Could this be a problem with gevent? The code I'm converting is heavy with greenthreads and gevent.

This is the test that is hanging:

    def test_something(self):
        cm, cp = self.get_clients(2)
        room = get_room()

        def send():
            text = testdata.get_words(100)
            with self.assertRaises(LookupError):
                cp.type_message(room, text)

        tp = threading.Thread(target=bot_send)
        #tp = testdata.Thread(target=bot_send)
        tp.start()

        cm.recv_callback(callback=lambda r: "<SENTINAL>" in r.path)

        text = testdata.get_words(1)
        cm.send_message(room, text)
        tp.join()

and if that one passes (meaning I switched testdata.Thread for threading.Thread), this one will fail:

    def test_connection_loss(self):
        cu, cup = self.get_clients(2)
        room = get_room()

        cu.send_message(room, "foo")
        m = cup.recv_message(room)
        self.assertEqual("foo", m.text)

        testdata.restart_api()

        def cup_recv():
            m = cup.recv_message(room)
            self.assertEqual("bar", m.text)

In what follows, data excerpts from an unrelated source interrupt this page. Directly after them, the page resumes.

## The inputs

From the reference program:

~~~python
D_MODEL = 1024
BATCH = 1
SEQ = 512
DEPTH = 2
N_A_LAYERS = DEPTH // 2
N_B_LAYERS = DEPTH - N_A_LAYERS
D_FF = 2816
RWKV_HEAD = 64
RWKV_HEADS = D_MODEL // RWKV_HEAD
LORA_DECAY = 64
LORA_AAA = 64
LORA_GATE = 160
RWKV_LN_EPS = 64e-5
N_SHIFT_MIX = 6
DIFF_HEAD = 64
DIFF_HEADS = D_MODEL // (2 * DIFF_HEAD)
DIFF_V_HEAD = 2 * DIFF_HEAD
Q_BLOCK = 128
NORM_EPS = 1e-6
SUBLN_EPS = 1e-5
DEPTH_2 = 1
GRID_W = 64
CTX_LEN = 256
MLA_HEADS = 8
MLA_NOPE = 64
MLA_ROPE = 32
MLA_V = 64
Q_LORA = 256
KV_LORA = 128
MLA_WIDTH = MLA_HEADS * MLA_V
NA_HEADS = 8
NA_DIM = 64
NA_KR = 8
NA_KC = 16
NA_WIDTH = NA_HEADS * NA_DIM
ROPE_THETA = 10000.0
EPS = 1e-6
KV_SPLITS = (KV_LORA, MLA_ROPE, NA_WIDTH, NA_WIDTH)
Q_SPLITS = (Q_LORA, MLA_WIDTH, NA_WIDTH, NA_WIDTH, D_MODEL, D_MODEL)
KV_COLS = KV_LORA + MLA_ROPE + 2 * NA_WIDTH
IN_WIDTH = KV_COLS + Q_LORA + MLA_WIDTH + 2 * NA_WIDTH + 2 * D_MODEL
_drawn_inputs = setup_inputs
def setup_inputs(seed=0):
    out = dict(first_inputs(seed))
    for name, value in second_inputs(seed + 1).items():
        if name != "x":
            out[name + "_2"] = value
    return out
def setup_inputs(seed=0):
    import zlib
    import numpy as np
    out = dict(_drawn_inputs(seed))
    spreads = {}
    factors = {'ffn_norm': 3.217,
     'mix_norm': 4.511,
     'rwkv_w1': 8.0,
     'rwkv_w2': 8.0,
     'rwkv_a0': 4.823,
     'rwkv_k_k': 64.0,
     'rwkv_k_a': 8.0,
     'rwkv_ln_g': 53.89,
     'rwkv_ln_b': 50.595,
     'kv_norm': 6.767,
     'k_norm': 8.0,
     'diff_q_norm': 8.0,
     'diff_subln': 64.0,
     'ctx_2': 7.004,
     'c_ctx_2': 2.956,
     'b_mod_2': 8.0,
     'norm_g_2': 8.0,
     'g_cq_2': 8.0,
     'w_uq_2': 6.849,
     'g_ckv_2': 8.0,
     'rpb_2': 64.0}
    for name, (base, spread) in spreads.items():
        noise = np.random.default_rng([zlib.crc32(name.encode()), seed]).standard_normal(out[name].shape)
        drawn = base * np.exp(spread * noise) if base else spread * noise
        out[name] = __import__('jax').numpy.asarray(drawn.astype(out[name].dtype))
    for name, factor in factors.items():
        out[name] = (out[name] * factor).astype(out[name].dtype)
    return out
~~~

        t = testdata.Thread(target=cup_recv)
        t.start()
        cu.type_message(room, "bar")
        t.join()

        try:
            # now, let's make sure recv errors out correctly if connection is fully lost
            testdata.stop_api()

            with self.assertRaises(IOError):
                cup.recv_message(room, timeout=1)

I've let it sit for 5+ minutes and it just hangs, and when I ctrl^c, it will go for a few more tests, then fail with:

======================================================================
ERROR: <SOME OTHER TEST> (moduletest)
----------------------------------------------------------------------
Traceback (most recent call last):
  File ".../testmodule.py", line 255, in <SOME OTHER TEST>
  File ".../python3.9/site-packages/testdata/threading.py", line 240, in join
    super(Thread, self).join(*args, **kwargs)
  File ".../python3.9/threading.py", line 1053, in join
    self._wait_for_tstate_lock()
  File ".../python3.9/threading.py", line 1069, in _wait_for_tstate_lock
    elif lock.acquire(block, timeout):
  File ".../python3.9/site-packages/gevent/thread.py", line 121, in acquire
    acquired = BoundedSemaphore.acquire(self, blocking, timeout)
  File "src/gevent/_semaphore.py", line 180, in gevent._gevent_c_semaphore.Semaphore.acquire
  File "src/gevent/_semaphore.py", line 259, in gevent._gevent_c_semaphore.Semaphore.acquire
  File "src/gevent/_semaphore.py", line 249, in gevent._gevent_c_semaphore.Semaphore.acquire
  File "src/gevent/_abstract_linkable.py", line 521, in gevent._gevent_c_abstract_linkable.AbstractLinkable._wait
  File "src/gevent/_abstract_linkable.py", line 487, in gevent._gevent_c_abstract_linkable.AbstractLinkable._wait_core
  File "src/gevent/_abstract_linkable.py", line 490, in gevent._gevent_c_abstract_linkable.AbstractLinkable._wait_core
  File "src/gevent/_abstract_linkable.py", line 442, in gevent._gevent_c_abstract_linkable.AbstractLinkable._AbstractLinkable__wait_to_be_notified
  File "src/gevent/_abstract_linkable.py", line 451, in gevent._gevent_c_abstract_linkable.AbstractLinkable._switch_to_hub
  File "src/gevent/_greenlet_primitives.py", line 61, in gevent._gevent_c_greenlet_primitives.SwitchOutGreenletWithLoop.switch
  File "src/gevent/_greenlet_primitives.py", line 65, in gevent._gevent_c_greenlet_primitives.SwitchOutGreenletWithLoop.switch
  File "src/gevent/_gevent_c_greenlet_primitives.pxd", line 35, in gevent._gevent_c_greenlet_primitives._greenlet_switch
gevent.exceptions.LoopExit: This operation would block forever
    Hub: <Hub '' at 0x7f6e31f02100 epoll default pending=0 ref=0 fileno=6 resolver=<gevent.resolver.thread.Resolver at 0x7f6e32c4ab50 pool=<ThreadPool at 0x7f6e31edcd60 tasks=0 size=1 maxsize=10 hub=<Hub at 0x7f6e31f02100 thread_ident=0x7f6e3834b740>>> threadpool=<ThreadPool at 0x7f6e31edcd60 tasks=0 size=1 maxsize=10 hub=<Hub at 0x7f6e31f02100 thread_ident=0x7f6e3834b740>> thread_ident=0x7f6e3834b740>
    Handles:
[]

which might point to some gevent error.

It's also interesting that it reports the failure as being in another test.

Switching all the testdata.Thread calls in the module to threading.Thread caused the tests to all pass when running the whole suite.